Блаженное состояние. Либельт, например, весьма справедливо замечает и высказывает эту, правда, не совсем моложавую истину, коротко, изящно и ясно, что религия и древних и новых народов всегда была источником и двигателем изящных искусств. Это верно. А вот это так не совсем. Он, например, человека-творца в деле изящных искусств вообще, в том числе и в живописи, ставит выше натуры. Потому, дескать, что природа действует в указанных ей неизменных пределах, а человек-творец ничем не ограничен в своем создании. Так ли это? Мне кажется, что свободный художник настолько же ограничен окружающею его природою, насколько природа ограничена своими вечными, неизменными законами. А попробуй этот свободный творец на волос отступить от вечной красавицы природы, он делается богоотступником, нравственным уродом, подобным Корнелиусу и Бруни. Я не говорю о дагеротипном подражании природе. Тогда бы не было искусства, не было бы творчества, не было бы истинных художников, а были бы только портретисты вроде Зарянка.
Великий Брюллов черты одной не позволял себе провести без модели, а ему, как исполненному силою творчества, казалось бы это позволительным. Но он, как пламенный поэт и глубокий мудрец-сердцеведец, облекал свои выспренные светлые фантазии в формы непорочной вечной истины. И потому-то его идеалы, полные красоты и жизни, кажутся нам такими милыми, такими близкими, родными.

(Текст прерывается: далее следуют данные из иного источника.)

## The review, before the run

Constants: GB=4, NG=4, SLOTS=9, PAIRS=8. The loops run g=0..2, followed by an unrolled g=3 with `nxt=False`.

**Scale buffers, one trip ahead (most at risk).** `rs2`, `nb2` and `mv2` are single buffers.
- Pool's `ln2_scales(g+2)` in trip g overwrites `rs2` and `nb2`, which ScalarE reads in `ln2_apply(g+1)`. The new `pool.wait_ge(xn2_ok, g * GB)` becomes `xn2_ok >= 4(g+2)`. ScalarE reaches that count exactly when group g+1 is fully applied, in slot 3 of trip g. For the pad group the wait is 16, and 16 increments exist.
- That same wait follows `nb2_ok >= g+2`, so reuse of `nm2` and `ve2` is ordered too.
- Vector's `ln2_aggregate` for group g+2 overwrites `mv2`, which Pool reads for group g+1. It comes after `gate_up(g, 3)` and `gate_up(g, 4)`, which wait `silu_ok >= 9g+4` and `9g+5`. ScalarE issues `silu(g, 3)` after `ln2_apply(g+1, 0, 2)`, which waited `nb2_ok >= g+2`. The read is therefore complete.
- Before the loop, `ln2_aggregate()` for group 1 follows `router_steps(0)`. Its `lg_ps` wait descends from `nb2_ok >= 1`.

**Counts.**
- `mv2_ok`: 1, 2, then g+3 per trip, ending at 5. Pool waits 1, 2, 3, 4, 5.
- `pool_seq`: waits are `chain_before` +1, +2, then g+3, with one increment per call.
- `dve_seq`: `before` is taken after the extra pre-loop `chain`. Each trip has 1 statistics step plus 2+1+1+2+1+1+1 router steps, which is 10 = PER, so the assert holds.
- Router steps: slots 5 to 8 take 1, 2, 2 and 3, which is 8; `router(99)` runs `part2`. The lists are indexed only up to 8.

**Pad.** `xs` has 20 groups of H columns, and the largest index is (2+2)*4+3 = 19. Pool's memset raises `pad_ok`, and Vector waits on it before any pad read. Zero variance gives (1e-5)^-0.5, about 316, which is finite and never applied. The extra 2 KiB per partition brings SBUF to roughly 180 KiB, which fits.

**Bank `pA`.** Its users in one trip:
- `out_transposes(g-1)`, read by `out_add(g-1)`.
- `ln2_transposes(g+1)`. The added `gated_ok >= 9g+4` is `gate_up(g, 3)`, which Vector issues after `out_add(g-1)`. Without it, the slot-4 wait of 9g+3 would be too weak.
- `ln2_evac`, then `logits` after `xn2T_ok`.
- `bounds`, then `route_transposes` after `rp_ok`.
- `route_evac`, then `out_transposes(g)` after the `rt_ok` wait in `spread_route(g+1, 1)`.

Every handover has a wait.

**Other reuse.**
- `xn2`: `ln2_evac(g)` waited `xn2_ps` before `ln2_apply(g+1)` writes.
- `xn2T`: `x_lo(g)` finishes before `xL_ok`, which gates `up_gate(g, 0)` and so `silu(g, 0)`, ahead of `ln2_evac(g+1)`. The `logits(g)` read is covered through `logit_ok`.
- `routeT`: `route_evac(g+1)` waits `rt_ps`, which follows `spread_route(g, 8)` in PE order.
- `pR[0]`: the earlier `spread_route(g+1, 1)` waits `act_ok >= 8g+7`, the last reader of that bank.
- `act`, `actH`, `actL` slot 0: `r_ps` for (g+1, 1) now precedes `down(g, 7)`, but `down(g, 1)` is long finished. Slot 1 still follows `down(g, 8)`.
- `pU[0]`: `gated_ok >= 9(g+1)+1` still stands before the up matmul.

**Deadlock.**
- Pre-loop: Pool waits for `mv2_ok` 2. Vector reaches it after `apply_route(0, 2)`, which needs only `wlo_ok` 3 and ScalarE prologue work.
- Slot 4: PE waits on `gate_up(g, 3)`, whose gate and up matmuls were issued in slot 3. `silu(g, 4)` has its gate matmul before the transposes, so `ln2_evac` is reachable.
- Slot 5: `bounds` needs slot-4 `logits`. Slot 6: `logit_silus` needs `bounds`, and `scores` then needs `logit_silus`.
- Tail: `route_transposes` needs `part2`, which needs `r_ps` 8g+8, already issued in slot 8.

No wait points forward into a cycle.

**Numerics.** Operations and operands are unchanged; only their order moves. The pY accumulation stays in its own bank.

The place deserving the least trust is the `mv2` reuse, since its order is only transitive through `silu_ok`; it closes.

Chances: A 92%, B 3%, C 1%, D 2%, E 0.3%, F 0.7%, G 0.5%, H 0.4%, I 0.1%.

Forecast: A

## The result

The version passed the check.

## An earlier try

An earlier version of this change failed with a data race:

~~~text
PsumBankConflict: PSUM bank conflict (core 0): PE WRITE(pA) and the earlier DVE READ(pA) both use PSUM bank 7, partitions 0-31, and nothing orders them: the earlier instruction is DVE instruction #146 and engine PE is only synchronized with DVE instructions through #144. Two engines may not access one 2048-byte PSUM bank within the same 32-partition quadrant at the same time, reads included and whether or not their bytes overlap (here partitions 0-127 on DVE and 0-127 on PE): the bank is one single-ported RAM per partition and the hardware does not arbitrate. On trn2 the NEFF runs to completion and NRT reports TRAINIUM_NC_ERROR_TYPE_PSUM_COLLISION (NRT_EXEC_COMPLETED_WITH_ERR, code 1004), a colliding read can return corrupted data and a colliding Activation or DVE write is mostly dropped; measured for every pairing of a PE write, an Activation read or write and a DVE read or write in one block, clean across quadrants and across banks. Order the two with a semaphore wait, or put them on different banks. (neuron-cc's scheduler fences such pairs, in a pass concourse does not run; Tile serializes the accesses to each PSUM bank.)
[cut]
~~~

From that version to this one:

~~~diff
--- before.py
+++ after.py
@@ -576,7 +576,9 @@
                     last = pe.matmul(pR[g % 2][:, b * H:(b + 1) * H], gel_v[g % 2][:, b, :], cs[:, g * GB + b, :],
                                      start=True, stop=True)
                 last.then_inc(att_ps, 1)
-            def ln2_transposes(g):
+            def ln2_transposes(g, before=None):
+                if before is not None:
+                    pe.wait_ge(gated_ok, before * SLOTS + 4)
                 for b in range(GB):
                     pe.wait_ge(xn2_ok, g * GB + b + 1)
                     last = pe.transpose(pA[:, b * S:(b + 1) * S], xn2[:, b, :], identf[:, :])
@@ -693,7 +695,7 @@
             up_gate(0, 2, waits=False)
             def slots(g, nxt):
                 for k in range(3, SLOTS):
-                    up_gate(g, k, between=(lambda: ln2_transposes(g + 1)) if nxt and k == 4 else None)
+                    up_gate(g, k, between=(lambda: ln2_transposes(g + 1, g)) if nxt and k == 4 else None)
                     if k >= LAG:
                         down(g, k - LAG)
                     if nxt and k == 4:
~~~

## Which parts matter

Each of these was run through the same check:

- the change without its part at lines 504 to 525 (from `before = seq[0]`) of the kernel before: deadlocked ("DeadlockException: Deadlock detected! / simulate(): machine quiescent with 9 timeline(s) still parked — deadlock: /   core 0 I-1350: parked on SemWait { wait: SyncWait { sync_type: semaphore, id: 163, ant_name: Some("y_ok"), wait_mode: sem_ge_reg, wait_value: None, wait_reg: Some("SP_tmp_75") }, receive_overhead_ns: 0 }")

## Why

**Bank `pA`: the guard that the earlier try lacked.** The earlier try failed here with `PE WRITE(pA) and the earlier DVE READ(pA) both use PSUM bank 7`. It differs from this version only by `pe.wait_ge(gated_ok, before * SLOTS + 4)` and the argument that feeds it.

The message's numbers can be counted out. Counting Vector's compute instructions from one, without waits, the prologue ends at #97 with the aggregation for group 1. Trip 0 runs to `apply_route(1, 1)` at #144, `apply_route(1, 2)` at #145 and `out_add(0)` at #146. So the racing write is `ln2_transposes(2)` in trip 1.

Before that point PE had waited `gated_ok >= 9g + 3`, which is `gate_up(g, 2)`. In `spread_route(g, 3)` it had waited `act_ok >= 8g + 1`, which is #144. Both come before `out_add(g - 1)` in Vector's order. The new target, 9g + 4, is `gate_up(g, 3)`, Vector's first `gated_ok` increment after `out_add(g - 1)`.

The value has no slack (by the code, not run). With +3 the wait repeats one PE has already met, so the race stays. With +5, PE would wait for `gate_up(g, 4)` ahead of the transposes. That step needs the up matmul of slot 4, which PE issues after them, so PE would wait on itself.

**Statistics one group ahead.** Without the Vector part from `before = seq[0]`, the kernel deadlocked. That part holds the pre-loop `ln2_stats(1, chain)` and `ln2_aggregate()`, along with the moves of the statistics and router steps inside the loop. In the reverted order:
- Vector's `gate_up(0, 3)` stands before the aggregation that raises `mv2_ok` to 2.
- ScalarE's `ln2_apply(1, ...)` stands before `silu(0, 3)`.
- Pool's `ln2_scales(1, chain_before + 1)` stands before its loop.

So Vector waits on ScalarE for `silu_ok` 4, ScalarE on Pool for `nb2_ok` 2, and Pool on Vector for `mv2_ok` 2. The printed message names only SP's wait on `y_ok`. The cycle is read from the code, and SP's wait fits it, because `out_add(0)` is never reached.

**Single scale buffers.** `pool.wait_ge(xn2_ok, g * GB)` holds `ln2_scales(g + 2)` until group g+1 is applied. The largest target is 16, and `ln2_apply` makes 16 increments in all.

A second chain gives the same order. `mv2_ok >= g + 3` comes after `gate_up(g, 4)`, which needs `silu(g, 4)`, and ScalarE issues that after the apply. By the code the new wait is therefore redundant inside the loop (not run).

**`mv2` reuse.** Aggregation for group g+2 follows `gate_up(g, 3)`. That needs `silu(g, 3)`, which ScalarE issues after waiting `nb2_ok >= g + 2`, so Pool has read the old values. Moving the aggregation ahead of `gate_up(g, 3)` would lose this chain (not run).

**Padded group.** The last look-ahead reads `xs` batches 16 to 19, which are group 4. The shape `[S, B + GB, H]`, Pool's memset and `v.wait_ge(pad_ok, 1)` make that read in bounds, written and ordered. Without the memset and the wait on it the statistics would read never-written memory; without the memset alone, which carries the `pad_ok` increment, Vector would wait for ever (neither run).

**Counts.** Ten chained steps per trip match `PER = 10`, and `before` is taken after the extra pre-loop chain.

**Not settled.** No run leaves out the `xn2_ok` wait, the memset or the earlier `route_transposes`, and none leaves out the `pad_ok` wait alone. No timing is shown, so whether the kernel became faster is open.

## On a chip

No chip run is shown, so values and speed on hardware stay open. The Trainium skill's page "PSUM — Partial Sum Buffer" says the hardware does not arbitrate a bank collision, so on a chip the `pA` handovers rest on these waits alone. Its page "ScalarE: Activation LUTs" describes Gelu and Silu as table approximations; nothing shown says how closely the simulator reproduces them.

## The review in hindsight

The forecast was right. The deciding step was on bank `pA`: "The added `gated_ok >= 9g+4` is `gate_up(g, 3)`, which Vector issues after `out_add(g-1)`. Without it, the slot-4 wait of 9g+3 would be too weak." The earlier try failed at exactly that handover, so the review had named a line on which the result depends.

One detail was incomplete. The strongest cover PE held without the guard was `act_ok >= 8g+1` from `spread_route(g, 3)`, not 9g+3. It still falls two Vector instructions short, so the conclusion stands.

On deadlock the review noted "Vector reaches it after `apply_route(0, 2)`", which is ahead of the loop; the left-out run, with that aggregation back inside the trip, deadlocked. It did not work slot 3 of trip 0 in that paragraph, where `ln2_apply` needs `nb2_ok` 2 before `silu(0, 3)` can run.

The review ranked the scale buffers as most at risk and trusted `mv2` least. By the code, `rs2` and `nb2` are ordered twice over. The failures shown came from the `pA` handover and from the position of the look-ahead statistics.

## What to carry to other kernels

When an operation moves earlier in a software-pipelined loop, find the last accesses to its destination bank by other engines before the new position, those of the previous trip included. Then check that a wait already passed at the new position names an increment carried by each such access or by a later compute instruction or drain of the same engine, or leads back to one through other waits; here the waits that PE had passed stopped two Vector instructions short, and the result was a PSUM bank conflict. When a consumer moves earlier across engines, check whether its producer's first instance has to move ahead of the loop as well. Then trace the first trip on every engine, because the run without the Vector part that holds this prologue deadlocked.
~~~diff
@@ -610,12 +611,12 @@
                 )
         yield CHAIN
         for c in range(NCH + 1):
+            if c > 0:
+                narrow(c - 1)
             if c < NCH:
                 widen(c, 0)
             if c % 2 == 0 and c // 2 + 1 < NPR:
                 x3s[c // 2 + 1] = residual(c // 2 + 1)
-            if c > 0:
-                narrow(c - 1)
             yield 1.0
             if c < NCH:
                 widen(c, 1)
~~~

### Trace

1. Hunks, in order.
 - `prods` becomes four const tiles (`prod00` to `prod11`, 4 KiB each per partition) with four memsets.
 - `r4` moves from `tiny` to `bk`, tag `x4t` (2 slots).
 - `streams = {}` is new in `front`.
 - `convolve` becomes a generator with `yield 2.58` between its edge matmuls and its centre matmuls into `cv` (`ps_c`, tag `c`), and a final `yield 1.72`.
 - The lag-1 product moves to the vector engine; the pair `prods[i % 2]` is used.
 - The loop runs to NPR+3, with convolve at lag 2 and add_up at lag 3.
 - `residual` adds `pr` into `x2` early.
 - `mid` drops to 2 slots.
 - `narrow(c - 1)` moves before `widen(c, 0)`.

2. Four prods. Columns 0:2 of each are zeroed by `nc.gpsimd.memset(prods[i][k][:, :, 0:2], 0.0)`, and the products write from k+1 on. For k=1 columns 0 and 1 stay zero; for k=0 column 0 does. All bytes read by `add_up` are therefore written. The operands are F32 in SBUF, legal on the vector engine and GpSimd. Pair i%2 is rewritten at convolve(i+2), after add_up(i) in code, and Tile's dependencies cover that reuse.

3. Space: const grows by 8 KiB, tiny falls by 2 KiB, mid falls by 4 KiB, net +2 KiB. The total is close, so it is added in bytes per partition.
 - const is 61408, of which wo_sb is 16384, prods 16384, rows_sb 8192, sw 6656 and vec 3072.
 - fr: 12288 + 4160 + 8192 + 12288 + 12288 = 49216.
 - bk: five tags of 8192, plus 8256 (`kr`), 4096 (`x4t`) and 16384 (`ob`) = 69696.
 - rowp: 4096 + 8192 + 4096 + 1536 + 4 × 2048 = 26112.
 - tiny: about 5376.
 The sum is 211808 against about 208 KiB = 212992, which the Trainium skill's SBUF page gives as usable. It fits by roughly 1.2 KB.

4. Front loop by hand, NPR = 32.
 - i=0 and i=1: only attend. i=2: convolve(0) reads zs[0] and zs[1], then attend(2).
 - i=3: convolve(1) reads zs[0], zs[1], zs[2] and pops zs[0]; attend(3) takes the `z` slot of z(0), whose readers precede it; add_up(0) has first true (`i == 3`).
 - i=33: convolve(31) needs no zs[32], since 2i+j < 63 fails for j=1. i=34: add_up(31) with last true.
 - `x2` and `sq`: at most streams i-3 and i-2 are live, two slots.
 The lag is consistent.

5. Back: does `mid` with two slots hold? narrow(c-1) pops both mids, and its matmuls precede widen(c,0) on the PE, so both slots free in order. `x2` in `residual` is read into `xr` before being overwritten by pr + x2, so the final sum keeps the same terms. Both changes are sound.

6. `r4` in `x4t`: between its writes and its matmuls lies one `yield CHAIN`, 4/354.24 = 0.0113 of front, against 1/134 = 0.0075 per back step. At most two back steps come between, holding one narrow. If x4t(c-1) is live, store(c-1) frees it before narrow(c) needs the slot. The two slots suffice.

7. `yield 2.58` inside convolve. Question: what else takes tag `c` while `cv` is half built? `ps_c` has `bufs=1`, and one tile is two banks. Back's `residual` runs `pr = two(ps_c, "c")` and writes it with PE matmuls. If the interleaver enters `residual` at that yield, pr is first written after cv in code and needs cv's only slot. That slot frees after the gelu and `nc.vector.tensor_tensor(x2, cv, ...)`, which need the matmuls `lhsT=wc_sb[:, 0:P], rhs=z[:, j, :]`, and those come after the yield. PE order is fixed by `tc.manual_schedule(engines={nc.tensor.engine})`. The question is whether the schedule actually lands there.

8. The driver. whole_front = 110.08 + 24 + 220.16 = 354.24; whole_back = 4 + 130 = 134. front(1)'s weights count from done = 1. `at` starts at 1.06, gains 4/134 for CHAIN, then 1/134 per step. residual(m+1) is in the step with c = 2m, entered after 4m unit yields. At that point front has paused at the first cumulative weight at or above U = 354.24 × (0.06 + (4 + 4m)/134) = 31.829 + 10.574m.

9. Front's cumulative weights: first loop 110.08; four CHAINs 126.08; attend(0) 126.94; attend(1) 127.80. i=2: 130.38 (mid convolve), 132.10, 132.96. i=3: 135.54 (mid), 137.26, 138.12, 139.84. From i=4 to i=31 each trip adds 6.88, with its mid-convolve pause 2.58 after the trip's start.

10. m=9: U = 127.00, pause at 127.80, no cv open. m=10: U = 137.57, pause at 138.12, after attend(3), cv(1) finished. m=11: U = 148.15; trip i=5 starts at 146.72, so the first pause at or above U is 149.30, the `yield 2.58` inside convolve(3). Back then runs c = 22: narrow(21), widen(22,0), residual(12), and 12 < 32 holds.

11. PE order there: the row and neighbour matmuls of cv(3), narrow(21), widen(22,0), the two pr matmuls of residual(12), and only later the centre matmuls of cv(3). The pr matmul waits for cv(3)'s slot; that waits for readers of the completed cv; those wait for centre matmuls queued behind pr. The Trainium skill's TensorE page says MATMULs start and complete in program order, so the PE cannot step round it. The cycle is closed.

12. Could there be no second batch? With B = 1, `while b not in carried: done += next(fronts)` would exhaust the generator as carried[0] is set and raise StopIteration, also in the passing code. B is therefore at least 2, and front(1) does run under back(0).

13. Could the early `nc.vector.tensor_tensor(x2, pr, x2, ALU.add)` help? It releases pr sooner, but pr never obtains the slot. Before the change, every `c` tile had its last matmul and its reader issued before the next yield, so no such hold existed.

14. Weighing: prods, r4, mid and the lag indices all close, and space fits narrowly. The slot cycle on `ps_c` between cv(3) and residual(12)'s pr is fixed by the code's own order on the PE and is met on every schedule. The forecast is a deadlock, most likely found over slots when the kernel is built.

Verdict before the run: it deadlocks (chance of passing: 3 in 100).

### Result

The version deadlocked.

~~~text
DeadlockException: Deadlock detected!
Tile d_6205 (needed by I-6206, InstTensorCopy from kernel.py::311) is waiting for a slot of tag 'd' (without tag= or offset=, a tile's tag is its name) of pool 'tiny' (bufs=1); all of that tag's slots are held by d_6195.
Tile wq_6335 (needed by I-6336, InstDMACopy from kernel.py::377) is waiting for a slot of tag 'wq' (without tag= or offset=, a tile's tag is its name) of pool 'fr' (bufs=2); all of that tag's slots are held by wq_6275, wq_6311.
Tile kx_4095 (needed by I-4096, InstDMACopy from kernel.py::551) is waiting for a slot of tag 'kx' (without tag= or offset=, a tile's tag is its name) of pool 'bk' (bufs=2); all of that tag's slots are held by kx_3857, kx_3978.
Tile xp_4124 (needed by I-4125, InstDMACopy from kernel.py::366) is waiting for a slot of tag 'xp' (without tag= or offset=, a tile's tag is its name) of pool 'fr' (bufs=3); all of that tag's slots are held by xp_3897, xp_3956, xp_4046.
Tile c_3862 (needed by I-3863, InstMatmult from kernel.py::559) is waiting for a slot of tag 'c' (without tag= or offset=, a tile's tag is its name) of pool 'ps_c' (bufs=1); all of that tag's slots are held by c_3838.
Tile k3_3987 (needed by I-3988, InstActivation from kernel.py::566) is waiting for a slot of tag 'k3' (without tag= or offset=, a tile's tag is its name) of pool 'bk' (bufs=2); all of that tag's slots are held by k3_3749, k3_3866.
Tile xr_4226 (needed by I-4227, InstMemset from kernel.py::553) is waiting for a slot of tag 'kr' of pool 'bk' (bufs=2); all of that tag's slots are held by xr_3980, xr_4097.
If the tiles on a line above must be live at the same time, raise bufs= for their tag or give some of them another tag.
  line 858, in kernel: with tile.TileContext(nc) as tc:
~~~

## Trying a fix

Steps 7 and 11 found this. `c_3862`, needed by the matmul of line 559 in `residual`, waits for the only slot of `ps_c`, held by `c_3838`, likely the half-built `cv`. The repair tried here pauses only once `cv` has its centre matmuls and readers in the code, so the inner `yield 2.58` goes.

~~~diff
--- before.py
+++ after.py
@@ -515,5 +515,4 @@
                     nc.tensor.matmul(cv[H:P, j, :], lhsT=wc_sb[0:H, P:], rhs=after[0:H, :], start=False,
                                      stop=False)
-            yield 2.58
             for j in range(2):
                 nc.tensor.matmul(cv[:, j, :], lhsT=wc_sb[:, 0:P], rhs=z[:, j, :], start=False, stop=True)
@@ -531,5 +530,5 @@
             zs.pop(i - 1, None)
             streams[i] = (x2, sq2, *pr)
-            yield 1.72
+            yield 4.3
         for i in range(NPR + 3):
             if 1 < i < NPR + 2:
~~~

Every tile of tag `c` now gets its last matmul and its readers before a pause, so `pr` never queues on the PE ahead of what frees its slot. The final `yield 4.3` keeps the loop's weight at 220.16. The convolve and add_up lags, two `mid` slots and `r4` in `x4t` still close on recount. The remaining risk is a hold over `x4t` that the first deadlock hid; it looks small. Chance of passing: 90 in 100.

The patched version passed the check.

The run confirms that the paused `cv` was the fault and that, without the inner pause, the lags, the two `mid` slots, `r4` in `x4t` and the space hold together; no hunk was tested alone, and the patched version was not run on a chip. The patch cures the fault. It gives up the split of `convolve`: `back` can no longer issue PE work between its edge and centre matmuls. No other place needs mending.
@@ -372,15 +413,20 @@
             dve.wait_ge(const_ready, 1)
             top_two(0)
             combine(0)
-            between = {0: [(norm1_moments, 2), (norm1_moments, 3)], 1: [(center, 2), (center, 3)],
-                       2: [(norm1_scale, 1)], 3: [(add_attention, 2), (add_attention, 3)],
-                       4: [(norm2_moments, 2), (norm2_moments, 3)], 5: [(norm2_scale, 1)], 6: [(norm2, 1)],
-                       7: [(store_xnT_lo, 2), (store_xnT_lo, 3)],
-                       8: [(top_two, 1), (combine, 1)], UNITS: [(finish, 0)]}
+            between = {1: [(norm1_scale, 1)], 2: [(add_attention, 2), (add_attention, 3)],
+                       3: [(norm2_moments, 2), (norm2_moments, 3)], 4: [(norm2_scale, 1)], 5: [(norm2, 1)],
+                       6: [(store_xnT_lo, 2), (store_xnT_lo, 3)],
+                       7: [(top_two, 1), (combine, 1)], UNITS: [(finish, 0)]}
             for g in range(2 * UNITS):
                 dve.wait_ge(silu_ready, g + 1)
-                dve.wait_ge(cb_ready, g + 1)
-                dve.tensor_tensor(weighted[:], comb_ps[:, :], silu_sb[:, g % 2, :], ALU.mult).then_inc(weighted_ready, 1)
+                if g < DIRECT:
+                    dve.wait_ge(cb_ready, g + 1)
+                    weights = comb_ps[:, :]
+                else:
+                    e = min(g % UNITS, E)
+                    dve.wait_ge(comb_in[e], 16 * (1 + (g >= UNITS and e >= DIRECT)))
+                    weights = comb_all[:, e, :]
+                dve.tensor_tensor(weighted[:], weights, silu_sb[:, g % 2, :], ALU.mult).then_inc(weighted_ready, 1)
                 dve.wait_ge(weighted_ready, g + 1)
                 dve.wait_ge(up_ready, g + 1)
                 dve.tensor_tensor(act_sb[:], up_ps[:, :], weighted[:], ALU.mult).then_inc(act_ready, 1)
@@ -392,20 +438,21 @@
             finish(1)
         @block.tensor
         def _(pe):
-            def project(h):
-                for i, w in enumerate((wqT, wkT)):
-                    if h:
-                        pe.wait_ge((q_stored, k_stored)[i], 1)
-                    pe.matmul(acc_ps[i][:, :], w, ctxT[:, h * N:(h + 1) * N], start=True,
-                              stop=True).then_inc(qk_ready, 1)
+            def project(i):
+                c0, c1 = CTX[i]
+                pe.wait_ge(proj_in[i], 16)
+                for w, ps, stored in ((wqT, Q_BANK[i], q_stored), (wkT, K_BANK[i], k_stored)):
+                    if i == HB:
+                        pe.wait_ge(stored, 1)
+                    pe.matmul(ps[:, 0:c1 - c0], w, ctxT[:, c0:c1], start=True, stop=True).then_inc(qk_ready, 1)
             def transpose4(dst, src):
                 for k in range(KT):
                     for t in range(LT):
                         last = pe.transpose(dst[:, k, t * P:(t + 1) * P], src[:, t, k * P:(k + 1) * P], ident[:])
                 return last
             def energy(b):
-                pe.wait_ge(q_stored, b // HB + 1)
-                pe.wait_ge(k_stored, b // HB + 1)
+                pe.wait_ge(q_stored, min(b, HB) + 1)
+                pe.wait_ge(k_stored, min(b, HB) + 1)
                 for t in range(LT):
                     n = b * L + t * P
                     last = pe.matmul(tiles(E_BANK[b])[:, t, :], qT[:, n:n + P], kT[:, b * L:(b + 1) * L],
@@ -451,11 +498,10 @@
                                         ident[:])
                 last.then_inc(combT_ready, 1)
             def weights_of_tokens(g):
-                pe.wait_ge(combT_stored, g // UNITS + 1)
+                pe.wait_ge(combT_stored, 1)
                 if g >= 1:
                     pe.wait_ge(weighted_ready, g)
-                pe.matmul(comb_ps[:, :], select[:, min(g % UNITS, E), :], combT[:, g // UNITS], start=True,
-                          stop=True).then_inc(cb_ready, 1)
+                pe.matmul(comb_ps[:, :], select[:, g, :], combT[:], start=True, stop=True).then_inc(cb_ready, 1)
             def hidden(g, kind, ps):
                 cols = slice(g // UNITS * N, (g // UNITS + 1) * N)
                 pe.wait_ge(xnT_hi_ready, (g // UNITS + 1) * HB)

Либельт сегодня мне решительно нравится. В продолжение десяти лет я, кроме степи и казармы, ничего не видел и, кроме солдатской рабской речи, ничего не слышал. Страшная, убийственная проза. И теперь случайный собеседник Либельт — самый очаровательный мой собеседник. Искренняя, сердечная моя благодарность унтер-офицеру Кулиху.
Как начался приятно, так и кончился этот второй для меня день приятно. Вечер был тихий, прекрасный. Для моциону я обошел два раза укрепление. Начал было и третий обход, только у второй батареи остановил меня уральский казак своею старинной песней про Игнашу Степанова сына Булавина. Первый стих песни мне чрезвычайно нравится:
Возмутился наш батюшка,
Славный тихий Дон,
От верховьица
Вплоть до устьица. /53/
Эта песня, собственно, донская, но она усвоена и уральцами как братьями по происхождению. Я немало удивился, услышав в первый раз здесь эту песню, потому что приходящие сюда на службу уральцы большею частию народ бывалы[й] в Москве и в Петербурге и поют все модные нежные романсы, захваченные ими в салонах на Козихе и в Мещанских и Подьяческих улицах. Так я немало удивился, услыхав этого отступника от закона моды.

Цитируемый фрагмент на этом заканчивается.